If you look at changes they also provide a nice cleanup of how we
handle these different memory areas in a module. This change has been
in linux-next since before the merge window opened for v6.3 so to
provide more than a full kernel cycle of testing. It's a good thing as
quite a bit of fixes have been found for it.
Jason Baron then made dynamic debug a first class citizen module user
by using module notifier callbacks to allocate / remove module
specific dynamic debug information.
Nick Alcock has done quite a bit of work cross-tree to remove module
license tags from things which cannot possibly be module at my request
so to:
a) help him with his longer term tooling goals which require a
deterministic evaluation if a piece a symbol code could ever be
part of a module or not. But quite recently it is has been made
clear that tooling is not the only one that would benefit.
Disambiguating symbols also helps efforts such as live patching,
kprobes and BPF, but for other reasons and R&D on this area is
active with no clear solution in sight.
b) help us inch closer to the now generally accepted long term goal
of automating all the MODULE_LICENSE() tags from SPDX license tags
In so far as a) is concerned, although module license tags are a no-op
for non-modules, tools which would want create a mapping of possible
modules can only rely on the module license tag after the commit
8b41fc4454 ("kbuild: create modules.builtin without
Makefile.modbuiltin or tristate.conf").
Nick has been working on this *for years* and AFAICT I was the only
one to suggest two alternatives to this approach for tooling. The
complexity in one of my suggested approaches lies in that we'd need a
possible-obj-m and a could-be-module which would check if the object
being built is part of any kconfig build which could ever lead to it
being part of a module, and if so define a new define
-DPOSSIBLE_MODULE [0].
A more obvious yet theoretical approach I've suggested would be to
have a tristate in kconfig imply the same new -DPOSSIBLE_MODULE as
well but that means getting kconfig symbol names mapping to modules
always, and I don't think that's the case today. I am not aware of
Nick or anyone exploring either of these options.

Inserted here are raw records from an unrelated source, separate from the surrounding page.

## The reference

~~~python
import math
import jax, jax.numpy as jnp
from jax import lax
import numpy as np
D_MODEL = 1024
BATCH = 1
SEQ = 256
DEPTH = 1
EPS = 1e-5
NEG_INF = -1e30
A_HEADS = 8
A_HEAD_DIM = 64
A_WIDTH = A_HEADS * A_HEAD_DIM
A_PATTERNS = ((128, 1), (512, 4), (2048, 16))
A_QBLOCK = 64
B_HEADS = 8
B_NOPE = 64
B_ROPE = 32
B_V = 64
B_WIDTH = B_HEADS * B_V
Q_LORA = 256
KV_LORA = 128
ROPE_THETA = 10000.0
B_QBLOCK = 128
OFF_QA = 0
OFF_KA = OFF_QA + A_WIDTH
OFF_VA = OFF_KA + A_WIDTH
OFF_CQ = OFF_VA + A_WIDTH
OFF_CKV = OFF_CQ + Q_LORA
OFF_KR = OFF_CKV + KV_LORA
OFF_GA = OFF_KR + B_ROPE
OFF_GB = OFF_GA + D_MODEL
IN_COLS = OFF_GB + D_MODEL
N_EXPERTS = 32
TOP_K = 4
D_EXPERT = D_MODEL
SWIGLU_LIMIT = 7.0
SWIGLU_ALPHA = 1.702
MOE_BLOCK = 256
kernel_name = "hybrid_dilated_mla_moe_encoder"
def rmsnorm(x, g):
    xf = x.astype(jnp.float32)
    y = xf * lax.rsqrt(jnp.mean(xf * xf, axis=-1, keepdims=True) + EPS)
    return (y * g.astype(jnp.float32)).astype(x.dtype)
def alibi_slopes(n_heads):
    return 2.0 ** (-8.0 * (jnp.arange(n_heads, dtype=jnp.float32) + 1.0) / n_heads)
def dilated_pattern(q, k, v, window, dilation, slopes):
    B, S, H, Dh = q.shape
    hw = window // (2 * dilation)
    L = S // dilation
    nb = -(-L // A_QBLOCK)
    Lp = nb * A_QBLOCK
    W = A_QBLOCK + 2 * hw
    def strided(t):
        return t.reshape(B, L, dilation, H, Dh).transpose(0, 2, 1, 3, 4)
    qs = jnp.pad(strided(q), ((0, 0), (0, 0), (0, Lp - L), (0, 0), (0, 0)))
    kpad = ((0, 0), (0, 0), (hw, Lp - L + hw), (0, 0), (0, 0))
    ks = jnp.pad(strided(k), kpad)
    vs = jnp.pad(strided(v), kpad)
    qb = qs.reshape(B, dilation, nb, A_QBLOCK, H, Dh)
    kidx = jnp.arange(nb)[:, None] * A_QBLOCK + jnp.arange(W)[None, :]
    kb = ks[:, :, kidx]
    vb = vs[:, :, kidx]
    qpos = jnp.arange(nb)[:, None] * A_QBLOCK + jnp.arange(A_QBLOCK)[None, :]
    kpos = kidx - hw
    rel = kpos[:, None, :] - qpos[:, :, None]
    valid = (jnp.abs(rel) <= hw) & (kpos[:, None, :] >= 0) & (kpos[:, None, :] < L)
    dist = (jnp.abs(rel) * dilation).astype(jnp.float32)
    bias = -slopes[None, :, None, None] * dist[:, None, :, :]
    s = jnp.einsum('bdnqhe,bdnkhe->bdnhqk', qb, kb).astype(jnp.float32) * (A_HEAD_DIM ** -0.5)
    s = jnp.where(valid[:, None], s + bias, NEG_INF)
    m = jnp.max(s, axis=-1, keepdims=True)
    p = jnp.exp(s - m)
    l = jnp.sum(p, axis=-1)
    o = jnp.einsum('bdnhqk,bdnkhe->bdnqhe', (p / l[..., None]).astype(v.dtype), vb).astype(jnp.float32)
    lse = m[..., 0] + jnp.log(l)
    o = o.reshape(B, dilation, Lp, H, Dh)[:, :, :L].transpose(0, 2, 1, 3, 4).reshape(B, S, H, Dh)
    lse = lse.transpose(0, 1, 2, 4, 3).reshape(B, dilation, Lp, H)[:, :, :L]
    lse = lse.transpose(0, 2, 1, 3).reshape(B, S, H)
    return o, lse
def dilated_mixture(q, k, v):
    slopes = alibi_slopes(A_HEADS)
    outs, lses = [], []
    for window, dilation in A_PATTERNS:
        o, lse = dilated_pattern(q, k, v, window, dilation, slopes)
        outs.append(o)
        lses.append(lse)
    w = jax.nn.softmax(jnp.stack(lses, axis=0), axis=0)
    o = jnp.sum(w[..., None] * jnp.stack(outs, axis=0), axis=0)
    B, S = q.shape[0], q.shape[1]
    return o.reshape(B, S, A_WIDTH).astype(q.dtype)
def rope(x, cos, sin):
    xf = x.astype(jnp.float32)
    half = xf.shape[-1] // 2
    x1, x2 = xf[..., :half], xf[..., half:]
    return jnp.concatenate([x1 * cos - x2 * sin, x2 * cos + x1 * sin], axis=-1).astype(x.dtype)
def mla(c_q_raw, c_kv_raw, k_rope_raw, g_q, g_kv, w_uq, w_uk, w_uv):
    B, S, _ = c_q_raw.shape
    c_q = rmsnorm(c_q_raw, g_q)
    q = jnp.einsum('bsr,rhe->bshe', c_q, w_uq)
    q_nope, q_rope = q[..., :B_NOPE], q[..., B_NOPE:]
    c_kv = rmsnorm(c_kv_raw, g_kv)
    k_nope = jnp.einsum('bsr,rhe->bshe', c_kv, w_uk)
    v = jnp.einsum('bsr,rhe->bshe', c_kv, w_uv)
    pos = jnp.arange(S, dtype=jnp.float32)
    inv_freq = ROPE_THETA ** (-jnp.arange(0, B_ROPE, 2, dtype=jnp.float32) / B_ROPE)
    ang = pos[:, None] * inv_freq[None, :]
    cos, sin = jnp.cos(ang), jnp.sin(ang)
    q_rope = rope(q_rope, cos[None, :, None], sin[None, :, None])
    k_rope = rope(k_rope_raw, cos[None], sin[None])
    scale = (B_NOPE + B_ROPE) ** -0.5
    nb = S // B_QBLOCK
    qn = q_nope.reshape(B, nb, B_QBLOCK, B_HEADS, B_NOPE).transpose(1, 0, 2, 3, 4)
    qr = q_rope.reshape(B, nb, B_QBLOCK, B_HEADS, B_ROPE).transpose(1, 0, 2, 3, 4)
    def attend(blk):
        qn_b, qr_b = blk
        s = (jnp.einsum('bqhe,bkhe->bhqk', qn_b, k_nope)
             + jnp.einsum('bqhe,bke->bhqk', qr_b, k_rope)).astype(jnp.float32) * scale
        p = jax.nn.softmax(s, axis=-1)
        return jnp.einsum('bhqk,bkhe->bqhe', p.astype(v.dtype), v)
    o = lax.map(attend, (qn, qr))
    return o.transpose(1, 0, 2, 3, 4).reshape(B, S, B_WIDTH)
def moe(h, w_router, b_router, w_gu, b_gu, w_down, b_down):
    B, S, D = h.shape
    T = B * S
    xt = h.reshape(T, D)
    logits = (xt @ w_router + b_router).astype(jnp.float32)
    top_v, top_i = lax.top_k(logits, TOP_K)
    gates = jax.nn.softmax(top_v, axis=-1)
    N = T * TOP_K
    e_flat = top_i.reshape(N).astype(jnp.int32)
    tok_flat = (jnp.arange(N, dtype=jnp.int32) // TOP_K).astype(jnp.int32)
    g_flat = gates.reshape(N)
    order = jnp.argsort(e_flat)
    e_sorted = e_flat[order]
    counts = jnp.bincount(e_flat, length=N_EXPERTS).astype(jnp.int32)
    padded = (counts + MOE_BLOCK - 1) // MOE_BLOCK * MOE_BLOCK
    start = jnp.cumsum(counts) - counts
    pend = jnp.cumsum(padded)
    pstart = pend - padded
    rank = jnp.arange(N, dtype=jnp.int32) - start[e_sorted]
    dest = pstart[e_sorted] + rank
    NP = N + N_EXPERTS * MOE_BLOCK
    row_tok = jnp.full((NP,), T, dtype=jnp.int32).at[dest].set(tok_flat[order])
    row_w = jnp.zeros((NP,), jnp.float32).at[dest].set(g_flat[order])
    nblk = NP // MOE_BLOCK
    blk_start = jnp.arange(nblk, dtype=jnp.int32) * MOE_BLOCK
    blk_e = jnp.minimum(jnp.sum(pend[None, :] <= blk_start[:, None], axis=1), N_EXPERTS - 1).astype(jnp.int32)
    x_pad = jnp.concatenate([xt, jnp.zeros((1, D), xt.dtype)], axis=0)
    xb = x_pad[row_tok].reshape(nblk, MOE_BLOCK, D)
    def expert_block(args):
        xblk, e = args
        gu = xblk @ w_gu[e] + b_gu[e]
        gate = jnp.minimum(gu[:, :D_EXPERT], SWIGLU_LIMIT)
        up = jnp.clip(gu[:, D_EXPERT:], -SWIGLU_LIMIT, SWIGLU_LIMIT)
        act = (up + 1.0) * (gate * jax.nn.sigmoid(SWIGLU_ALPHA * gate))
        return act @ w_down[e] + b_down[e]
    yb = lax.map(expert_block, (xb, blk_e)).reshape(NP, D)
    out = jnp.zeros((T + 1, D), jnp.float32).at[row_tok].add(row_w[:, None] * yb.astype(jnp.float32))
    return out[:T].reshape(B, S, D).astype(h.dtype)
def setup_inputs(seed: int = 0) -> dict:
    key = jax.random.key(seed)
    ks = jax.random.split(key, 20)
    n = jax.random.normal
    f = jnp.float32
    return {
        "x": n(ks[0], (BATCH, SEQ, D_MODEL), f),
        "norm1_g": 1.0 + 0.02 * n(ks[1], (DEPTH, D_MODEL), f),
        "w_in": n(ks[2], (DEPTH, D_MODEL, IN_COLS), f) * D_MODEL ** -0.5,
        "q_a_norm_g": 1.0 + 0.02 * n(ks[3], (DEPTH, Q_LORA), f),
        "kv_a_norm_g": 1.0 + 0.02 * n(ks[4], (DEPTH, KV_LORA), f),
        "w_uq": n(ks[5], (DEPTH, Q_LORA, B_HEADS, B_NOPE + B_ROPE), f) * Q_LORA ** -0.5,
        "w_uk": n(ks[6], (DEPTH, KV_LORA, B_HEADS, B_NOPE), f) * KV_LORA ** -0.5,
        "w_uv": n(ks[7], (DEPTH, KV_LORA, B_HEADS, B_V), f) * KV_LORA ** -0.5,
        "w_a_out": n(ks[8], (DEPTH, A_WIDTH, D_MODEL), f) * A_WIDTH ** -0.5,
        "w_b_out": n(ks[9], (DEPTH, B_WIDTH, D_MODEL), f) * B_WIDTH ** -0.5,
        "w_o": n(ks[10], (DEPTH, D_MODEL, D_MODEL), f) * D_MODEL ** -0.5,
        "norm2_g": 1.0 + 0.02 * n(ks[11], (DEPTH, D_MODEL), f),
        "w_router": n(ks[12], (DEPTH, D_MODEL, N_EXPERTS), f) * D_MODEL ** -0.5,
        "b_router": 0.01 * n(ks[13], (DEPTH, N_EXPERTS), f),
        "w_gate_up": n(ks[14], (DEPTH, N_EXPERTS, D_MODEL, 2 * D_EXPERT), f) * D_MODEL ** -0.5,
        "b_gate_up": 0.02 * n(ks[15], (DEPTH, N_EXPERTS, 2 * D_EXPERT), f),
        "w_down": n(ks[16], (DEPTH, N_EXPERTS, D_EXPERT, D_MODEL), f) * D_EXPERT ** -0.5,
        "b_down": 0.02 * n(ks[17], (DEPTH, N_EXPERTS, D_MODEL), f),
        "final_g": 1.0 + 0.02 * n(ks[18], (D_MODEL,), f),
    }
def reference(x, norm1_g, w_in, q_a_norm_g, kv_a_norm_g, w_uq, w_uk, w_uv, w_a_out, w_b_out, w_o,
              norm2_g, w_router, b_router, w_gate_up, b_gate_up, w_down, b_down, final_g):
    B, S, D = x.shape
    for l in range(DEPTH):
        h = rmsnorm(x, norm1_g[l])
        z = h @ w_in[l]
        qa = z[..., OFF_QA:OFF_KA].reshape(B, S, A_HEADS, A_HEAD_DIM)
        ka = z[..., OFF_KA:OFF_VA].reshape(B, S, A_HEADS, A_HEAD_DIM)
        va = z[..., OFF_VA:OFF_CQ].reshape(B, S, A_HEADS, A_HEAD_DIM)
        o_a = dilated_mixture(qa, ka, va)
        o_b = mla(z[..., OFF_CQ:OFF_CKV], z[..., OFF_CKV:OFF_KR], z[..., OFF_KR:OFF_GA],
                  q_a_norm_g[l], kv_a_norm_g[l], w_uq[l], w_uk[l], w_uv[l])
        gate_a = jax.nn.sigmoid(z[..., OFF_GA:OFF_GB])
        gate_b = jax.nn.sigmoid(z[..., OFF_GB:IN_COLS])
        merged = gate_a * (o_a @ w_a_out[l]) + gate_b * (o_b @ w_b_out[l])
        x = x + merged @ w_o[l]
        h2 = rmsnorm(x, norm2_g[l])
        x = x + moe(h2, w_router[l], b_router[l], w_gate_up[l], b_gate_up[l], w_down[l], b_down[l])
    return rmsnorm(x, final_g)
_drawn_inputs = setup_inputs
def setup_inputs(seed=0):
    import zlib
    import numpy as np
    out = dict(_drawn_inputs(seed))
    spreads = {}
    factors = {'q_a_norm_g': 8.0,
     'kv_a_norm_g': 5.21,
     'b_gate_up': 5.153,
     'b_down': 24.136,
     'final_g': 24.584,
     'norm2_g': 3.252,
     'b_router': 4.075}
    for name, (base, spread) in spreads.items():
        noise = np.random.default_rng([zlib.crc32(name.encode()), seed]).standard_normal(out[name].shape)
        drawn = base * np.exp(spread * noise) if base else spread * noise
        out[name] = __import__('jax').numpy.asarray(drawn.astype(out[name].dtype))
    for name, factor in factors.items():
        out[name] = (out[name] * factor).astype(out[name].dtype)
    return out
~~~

Quite recently Josh
Poimboeuf has pointed out that live patching, kprobes and BPF would
benefit from resolving some part of the disambiguation as well but for
other reasons. The function granularity KASLR (fgkaslr) patches were
mentioned but Joe Lawrence has clarified this effort has been dropped
with no clear solution in sight [1].
In the meantime removing module license tags from code which could
never be modules is welcomed for both objectives mentioned above. Some
developers have also welcomed these changes as it has helped clarify
when a module was never possible and they forgot to clean this up, and
so you'll see quite a bit of Nick's patches in other pull requests for
this merge window. I just picked up the stragglers after rc3. LWN has
good coverage on the motivation behind this work [2] and the typical
cross-tree issues he ran into along the way. The only concrete blocker
issue he ran into was that we should not remove the MODULE_LICENSE()

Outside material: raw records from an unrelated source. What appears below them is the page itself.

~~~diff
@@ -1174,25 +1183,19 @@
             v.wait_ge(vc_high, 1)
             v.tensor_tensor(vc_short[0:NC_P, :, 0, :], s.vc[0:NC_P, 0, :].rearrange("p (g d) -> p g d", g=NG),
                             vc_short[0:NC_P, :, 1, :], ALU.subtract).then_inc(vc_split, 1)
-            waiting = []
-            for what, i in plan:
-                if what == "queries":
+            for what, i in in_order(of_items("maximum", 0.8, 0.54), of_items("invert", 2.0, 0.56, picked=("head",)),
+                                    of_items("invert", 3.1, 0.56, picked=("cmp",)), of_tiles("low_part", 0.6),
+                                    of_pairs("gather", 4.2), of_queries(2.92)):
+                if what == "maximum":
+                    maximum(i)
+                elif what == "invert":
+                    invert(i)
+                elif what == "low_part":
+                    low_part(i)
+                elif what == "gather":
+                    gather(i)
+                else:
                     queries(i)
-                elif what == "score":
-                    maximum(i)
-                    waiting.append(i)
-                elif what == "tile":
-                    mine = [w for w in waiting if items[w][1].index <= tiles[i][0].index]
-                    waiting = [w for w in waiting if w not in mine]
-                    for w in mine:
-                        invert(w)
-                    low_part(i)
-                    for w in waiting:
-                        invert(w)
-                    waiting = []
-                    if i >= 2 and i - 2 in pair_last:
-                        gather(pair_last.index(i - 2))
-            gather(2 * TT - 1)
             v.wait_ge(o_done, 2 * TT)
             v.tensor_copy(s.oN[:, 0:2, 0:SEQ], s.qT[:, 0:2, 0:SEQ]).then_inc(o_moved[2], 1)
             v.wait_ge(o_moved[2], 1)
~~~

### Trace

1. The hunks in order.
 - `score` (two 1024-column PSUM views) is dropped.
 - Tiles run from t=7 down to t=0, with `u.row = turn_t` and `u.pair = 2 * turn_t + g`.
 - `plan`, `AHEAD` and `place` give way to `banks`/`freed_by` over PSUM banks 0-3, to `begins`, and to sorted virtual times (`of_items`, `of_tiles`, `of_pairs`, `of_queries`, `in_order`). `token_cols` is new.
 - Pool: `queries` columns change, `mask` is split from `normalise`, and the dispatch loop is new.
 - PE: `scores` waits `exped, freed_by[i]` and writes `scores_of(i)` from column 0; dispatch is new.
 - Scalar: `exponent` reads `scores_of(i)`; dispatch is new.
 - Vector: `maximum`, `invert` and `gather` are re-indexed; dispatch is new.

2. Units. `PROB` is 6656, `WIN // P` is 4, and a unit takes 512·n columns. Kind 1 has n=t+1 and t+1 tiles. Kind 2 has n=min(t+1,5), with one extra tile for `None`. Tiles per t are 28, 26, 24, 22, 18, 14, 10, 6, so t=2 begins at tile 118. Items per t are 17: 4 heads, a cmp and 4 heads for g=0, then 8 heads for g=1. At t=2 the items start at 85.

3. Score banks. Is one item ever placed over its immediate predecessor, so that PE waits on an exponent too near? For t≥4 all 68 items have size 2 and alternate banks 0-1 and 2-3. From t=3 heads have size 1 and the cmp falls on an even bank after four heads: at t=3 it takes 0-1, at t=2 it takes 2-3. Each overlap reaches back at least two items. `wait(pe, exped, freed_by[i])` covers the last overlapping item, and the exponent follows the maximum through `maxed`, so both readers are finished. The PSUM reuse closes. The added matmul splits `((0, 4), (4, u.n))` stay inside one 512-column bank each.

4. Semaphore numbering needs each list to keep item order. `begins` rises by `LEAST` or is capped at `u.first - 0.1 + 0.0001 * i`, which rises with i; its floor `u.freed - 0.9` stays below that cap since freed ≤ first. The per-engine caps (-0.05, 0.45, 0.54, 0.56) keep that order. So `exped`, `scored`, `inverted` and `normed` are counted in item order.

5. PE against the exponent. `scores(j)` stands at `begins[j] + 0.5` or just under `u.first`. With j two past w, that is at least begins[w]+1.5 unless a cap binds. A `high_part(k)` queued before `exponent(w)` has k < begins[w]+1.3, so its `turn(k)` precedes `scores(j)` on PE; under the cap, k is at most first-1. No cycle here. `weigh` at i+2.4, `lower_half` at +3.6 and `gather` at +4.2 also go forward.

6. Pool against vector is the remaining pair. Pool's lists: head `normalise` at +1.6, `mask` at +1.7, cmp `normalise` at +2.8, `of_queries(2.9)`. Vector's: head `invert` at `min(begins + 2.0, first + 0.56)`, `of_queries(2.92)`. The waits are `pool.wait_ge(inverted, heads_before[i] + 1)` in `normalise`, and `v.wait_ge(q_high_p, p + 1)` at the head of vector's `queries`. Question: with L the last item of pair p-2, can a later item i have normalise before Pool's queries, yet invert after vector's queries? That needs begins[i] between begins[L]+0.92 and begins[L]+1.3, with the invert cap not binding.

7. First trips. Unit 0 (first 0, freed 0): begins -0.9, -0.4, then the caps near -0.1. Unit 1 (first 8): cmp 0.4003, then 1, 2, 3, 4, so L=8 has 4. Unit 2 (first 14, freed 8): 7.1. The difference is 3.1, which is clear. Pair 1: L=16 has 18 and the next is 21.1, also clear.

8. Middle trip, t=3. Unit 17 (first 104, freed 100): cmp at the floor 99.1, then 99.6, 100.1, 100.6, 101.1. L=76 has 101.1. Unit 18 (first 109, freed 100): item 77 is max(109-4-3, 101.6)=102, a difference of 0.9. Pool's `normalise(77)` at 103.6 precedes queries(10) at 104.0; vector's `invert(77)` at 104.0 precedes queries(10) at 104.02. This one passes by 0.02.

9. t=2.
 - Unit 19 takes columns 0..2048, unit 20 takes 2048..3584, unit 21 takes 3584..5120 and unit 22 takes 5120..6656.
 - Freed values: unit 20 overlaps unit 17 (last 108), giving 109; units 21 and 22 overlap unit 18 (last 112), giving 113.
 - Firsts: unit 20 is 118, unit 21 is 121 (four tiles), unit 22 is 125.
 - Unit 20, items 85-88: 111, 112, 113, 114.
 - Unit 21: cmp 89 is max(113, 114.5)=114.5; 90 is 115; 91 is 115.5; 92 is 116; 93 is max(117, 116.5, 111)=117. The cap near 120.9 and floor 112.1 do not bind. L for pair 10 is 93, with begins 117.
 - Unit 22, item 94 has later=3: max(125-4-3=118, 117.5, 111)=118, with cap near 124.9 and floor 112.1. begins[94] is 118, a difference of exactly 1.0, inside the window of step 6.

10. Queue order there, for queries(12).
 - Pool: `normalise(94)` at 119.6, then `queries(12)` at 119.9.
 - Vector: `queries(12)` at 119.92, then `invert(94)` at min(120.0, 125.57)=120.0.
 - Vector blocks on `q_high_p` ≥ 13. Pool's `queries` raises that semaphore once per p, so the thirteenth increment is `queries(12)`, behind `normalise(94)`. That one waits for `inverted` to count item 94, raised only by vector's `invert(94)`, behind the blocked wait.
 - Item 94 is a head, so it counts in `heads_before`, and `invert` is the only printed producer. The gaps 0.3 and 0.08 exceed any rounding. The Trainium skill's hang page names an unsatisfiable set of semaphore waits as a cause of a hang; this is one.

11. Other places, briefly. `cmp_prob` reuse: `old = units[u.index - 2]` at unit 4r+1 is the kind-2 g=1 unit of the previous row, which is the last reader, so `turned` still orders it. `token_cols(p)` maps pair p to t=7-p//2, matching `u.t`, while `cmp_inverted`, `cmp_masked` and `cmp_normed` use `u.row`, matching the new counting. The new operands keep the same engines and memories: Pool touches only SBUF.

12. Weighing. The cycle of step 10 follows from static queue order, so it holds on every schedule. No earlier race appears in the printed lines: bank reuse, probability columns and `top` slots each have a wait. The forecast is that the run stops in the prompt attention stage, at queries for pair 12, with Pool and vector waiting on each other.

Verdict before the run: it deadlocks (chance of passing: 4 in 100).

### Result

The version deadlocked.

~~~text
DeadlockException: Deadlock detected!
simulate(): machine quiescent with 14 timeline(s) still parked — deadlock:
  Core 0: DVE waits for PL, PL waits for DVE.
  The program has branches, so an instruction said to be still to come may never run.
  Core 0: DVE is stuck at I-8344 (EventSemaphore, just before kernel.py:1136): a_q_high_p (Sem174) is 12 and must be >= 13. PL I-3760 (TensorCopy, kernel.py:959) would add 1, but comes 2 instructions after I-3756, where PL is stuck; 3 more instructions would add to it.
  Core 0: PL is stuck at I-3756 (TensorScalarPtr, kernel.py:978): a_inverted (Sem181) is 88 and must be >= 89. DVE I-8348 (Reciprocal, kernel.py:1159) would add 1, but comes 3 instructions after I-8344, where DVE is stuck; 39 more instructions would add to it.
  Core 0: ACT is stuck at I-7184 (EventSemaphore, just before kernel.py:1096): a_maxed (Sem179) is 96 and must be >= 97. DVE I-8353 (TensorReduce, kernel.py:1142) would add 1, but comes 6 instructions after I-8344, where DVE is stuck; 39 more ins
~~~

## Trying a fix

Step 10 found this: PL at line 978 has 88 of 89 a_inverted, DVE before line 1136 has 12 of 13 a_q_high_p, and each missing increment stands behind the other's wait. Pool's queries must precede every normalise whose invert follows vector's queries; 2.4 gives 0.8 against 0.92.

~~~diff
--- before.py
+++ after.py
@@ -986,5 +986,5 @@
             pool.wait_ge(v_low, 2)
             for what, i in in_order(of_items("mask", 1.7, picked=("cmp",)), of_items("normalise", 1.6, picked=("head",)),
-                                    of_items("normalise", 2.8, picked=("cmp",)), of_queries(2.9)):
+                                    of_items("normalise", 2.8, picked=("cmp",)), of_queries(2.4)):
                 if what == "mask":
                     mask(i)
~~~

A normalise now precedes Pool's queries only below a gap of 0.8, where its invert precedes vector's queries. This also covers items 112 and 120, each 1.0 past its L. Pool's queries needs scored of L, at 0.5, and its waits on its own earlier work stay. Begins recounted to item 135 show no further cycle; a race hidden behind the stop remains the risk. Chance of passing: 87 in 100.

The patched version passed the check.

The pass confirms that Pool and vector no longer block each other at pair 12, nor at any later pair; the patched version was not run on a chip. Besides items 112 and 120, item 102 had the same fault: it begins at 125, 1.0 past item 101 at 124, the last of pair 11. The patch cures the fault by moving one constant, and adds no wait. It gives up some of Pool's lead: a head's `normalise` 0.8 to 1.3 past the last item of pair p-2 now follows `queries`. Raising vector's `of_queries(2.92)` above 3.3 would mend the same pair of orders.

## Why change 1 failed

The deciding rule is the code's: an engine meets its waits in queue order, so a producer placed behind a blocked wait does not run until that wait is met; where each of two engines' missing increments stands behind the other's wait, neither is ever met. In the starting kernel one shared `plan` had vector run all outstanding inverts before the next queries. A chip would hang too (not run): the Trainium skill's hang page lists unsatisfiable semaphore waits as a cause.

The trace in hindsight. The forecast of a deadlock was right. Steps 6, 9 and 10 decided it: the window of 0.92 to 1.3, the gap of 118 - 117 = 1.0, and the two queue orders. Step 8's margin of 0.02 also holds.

tags from files which have no SPDX tags yet, even if they can never be
modules. Nick ended up giving up on his efforts due to having to do
this vetting and backlash he ran into from folks who really did *not
understand* the core of the issue nor were providing any alternative /
guidance. I've gone through his changes and dropped the patches which
dropped the module license tags where an SPDX license tag was missing,
it only consisted of 11 drivers. To see if a pull request deals with a
file which lacks SPDX tags you can just use:
./scripts/spdxcheck.py -f \
$(git diff --name-only commid-id | xargs echo)
You'll see a core module file in this pull request for the above, but
that's not related to his changes. WE just need to add the SPDX
license tag for the kernel/module/kmod.c file in the future but it
demonstrates the effectiveness of the script.
Most of Nick's changes were spread out through different trees, and I
just picked up the slack after rc3 for the last kernel was out. Those
changes have been in linux-next for over two weeks.
The cleanups, debug code I added and final fix I added for modules
were motivated by David Hildenbrand's report of boot failing on a
systems with over 400 CPUs when KASAN was enabled due to running out
of virtual memory space. Although the functional change only consists
of 3 lines in the patch "module: avoid allocation if module is already
present and ready", proving that this was the best we can do on the
modules side took quite a bit of effort and new debug code.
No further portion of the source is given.